● Work instructions
Would you go through the records below and copy each line with the string "chance"?

Data records:
++++
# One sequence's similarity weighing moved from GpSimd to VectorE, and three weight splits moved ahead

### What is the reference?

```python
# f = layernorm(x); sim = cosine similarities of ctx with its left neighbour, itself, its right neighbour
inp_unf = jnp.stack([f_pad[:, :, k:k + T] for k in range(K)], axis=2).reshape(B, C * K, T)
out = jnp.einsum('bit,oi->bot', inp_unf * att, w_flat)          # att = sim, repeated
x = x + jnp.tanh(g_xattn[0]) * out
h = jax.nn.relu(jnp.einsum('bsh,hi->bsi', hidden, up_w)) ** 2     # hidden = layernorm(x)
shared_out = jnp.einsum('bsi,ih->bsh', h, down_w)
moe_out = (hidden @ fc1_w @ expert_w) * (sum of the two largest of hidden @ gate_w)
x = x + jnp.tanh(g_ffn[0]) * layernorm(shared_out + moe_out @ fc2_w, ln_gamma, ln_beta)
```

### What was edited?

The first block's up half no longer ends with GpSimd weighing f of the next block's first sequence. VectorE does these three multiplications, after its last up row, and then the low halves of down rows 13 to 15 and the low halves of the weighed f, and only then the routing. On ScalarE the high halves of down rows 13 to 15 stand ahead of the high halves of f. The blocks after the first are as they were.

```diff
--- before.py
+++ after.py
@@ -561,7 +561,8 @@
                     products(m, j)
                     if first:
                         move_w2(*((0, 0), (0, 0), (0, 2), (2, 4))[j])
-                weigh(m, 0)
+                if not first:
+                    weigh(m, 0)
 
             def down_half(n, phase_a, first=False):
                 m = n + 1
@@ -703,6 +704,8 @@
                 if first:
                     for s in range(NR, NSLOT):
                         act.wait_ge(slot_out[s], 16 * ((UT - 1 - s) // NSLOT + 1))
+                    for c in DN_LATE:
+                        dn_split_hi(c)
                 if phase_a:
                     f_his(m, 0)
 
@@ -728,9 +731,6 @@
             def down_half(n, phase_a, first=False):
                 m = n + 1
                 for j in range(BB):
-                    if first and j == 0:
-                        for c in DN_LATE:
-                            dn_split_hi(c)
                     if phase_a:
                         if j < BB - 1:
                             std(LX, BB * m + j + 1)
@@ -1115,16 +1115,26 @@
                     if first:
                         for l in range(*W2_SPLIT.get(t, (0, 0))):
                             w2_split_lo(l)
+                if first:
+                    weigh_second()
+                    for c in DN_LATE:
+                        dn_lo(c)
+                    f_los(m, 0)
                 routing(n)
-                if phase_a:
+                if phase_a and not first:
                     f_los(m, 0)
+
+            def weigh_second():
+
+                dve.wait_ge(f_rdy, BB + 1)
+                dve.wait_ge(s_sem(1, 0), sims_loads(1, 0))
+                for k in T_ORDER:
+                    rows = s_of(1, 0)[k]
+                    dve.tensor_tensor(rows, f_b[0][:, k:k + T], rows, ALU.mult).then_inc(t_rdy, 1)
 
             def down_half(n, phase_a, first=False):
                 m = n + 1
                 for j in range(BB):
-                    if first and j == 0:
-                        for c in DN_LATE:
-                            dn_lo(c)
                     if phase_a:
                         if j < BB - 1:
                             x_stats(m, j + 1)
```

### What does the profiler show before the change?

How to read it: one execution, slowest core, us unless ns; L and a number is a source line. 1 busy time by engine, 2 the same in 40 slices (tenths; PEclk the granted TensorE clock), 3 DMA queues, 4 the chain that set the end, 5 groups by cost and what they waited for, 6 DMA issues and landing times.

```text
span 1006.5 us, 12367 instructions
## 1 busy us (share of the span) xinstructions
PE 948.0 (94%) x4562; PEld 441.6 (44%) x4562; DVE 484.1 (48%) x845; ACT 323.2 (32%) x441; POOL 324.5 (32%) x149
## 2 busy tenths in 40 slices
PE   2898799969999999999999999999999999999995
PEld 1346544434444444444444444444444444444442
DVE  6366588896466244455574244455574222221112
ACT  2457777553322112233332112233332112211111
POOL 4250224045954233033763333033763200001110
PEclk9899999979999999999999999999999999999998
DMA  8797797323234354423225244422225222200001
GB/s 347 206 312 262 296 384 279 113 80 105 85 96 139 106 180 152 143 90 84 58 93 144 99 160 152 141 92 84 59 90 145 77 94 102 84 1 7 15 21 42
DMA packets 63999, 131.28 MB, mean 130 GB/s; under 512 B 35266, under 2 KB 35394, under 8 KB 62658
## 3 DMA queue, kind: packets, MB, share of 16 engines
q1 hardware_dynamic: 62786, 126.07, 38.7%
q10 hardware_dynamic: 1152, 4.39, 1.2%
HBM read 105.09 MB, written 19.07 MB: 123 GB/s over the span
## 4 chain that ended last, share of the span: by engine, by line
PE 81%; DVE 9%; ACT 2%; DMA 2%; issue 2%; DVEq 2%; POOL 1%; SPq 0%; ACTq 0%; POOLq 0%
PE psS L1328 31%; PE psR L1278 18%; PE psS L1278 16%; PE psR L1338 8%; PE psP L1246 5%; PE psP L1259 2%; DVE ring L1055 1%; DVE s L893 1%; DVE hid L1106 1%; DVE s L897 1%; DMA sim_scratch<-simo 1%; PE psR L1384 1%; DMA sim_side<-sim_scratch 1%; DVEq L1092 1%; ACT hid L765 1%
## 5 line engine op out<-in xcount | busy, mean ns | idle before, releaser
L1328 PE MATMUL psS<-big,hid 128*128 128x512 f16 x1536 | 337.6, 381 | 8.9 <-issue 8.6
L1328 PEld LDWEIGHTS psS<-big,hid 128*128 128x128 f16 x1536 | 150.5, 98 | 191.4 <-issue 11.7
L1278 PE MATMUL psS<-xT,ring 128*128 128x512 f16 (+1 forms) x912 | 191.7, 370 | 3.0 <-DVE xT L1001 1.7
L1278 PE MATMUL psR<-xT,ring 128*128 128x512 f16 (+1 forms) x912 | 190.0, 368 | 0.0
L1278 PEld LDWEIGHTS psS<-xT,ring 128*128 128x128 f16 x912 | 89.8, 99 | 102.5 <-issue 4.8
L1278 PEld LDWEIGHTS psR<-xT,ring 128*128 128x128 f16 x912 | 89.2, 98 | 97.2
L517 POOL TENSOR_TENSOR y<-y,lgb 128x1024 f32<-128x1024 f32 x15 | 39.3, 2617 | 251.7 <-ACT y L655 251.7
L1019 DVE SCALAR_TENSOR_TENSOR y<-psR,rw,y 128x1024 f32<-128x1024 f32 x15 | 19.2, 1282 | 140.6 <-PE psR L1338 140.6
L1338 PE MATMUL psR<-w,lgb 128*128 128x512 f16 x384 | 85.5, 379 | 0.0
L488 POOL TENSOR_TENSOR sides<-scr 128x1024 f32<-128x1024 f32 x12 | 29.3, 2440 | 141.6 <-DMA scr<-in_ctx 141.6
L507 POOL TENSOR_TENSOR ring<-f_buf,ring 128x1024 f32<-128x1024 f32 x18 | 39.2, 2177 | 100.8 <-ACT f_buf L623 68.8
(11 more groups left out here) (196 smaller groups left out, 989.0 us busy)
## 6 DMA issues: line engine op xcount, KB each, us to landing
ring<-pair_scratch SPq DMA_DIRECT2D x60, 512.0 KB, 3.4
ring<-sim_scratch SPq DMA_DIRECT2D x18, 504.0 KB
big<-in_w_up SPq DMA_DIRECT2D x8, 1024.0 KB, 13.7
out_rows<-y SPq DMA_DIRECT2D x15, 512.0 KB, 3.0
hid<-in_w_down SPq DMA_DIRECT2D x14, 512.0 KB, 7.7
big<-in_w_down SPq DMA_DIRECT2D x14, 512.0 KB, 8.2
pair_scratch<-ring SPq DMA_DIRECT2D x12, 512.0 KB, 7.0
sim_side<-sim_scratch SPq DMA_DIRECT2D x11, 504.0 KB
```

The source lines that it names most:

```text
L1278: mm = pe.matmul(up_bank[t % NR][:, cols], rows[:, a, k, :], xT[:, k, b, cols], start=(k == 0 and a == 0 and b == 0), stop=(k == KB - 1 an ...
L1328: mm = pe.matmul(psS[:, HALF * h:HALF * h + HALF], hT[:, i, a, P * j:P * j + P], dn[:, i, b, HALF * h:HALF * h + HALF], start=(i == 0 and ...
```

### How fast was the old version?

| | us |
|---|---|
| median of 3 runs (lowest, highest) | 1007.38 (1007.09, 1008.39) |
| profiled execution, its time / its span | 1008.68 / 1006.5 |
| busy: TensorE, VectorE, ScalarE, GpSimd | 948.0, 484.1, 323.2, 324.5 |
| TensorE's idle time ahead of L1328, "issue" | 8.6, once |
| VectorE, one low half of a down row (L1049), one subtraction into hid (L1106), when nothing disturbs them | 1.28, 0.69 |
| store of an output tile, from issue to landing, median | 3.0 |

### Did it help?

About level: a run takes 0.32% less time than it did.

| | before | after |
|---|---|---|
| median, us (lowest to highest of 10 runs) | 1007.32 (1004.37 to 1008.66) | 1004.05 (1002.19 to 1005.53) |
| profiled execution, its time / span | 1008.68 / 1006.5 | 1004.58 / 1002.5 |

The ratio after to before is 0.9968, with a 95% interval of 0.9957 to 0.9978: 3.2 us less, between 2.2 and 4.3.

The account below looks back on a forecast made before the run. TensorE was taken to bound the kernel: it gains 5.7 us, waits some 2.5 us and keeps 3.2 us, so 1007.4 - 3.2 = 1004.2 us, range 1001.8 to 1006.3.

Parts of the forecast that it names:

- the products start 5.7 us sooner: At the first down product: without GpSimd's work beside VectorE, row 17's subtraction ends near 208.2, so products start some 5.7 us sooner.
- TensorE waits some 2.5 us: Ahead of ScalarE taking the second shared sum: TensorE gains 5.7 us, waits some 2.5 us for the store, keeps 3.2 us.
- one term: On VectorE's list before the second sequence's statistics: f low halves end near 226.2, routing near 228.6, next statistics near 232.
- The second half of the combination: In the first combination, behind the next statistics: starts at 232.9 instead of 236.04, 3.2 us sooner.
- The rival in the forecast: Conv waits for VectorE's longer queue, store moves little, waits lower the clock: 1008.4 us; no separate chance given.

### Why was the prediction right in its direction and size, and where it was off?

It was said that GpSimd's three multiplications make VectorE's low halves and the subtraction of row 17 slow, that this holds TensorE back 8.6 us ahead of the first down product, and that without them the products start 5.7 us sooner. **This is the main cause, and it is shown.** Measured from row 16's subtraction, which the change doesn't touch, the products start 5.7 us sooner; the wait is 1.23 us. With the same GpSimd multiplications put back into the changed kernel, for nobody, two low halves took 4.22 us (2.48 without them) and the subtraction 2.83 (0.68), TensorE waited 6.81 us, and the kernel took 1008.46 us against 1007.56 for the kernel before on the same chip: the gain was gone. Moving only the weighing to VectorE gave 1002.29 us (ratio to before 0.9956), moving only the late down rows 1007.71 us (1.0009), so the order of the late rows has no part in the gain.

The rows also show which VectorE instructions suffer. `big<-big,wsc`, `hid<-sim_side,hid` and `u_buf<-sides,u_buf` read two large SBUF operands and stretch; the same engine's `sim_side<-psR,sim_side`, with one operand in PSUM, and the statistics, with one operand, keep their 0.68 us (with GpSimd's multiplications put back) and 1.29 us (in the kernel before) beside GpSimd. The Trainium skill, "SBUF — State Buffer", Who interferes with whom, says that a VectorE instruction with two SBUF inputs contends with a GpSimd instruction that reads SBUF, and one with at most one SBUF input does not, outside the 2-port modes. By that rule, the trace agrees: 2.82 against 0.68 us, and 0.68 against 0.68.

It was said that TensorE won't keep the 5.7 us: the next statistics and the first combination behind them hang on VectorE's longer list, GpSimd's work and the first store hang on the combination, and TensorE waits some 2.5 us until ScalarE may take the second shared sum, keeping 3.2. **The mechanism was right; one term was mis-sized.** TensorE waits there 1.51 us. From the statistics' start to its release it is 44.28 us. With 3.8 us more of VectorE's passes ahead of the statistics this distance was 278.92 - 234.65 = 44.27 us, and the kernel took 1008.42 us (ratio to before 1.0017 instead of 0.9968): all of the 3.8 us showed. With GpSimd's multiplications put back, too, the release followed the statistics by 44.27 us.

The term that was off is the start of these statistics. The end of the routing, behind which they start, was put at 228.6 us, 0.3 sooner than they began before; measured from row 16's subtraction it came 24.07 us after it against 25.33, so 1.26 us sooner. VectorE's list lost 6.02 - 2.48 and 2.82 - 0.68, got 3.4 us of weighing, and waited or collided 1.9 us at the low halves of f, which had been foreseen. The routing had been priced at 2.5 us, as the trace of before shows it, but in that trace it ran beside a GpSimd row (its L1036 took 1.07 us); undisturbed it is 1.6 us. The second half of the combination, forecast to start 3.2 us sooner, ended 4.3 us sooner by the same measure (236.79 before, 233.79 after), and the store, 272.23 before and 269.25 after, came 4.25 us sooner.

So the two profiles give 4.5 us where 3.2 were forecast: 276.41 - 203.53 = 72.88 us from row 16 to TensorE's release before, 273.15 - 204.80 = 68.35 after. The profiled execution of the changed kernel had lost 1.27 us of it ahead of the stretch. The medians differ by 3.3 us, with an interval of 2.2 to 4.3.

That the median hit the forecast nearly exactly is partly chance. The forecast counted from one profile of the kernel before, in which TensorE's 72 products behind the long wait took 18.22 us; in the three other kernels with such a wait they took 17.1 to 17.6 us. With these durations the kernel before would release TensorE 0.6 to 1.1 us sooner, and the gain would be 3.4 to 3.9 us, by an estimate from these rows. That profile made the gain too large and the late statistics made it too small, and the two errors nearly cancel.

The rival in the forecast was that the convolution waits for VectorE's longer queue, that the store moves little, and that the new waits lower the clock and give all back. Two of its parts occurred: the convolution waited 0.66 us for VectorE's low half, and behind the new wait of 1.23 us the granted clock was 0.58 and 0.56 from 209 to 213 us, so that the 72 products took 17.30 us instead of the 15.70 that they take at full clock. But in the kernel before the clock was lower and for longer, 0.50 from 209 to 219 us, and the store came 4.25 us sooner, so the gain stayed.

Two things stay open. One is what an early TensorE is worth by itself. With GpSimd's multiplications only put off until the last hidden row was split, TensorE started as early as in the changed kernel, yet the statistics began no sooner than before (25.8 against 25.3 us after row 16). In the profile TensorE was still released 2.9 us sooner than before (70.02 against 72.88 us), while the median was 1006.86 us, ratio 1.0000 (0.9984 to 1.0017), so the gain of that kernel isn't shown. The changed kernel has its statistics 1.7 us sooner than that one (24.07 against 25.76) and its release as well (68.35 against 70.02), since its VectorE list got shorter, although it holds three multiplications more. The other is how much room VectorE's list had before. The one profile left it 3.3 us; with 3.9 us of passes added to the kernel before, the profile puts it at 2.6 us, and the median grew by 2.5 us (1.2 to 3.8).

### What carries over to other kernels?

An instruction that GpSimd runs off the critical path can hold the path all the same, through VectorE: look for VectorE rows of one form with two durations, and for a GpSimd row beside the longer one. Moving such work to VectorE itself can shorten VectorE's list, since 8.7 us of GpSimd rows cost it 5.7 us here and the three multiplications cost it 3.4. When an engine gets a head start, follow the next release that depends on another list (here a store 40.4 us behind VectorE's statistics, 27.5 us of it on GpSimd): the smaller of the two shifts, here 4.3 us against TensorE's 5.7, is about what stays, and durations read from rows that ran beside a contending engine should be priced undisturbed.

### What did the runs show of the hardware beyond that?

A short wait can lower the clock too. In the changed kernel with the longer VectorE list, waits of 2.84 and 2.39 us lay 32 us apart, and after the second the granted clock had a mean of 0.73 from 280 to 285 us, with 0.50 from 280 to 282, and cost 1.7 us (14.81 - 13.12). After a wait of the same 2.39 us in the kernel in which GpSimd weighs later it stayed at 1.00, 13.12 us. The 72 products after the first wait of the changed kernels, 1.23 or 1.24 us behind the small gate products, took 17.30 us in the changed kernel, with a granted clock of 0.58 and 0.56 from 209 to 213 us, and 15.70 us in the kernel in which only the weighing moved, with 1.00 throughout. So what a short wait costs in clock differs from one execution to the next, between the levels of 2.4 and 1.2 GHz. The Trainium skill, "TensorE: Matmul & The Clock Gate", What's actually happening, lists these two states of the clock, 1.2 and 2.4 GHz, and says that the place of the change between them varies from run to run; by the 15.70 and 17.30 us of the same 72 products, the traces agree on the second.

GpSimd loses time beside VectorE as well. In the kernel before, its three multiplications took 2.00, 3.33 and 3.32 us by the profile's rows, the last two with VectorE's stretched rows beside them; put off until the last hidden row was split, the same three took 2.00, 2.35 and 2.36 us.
++++
● Task answer
- The rival in the forecast: Conv waits for VectorE's longer queue, store moves little, waits lower the clock: 1008.4 us; no separate chance given.
That the median hit the forecast nearly exactly is partly chance. The forecast counted from one profile of the kernel before, in which TensorE's 72 products behind the long wait took 18.22 us; in the three other kernels with such a wait they took 17.1 to 17.6 us. With these durations the kernel before would release TensorE 0.6 to 1.1 us sooner, and the gain would be 3.4 to 3.9 us, by an estimate from these rows. That profile made the gain too large and the late statistics made it too small, and the two errors nearly cancel.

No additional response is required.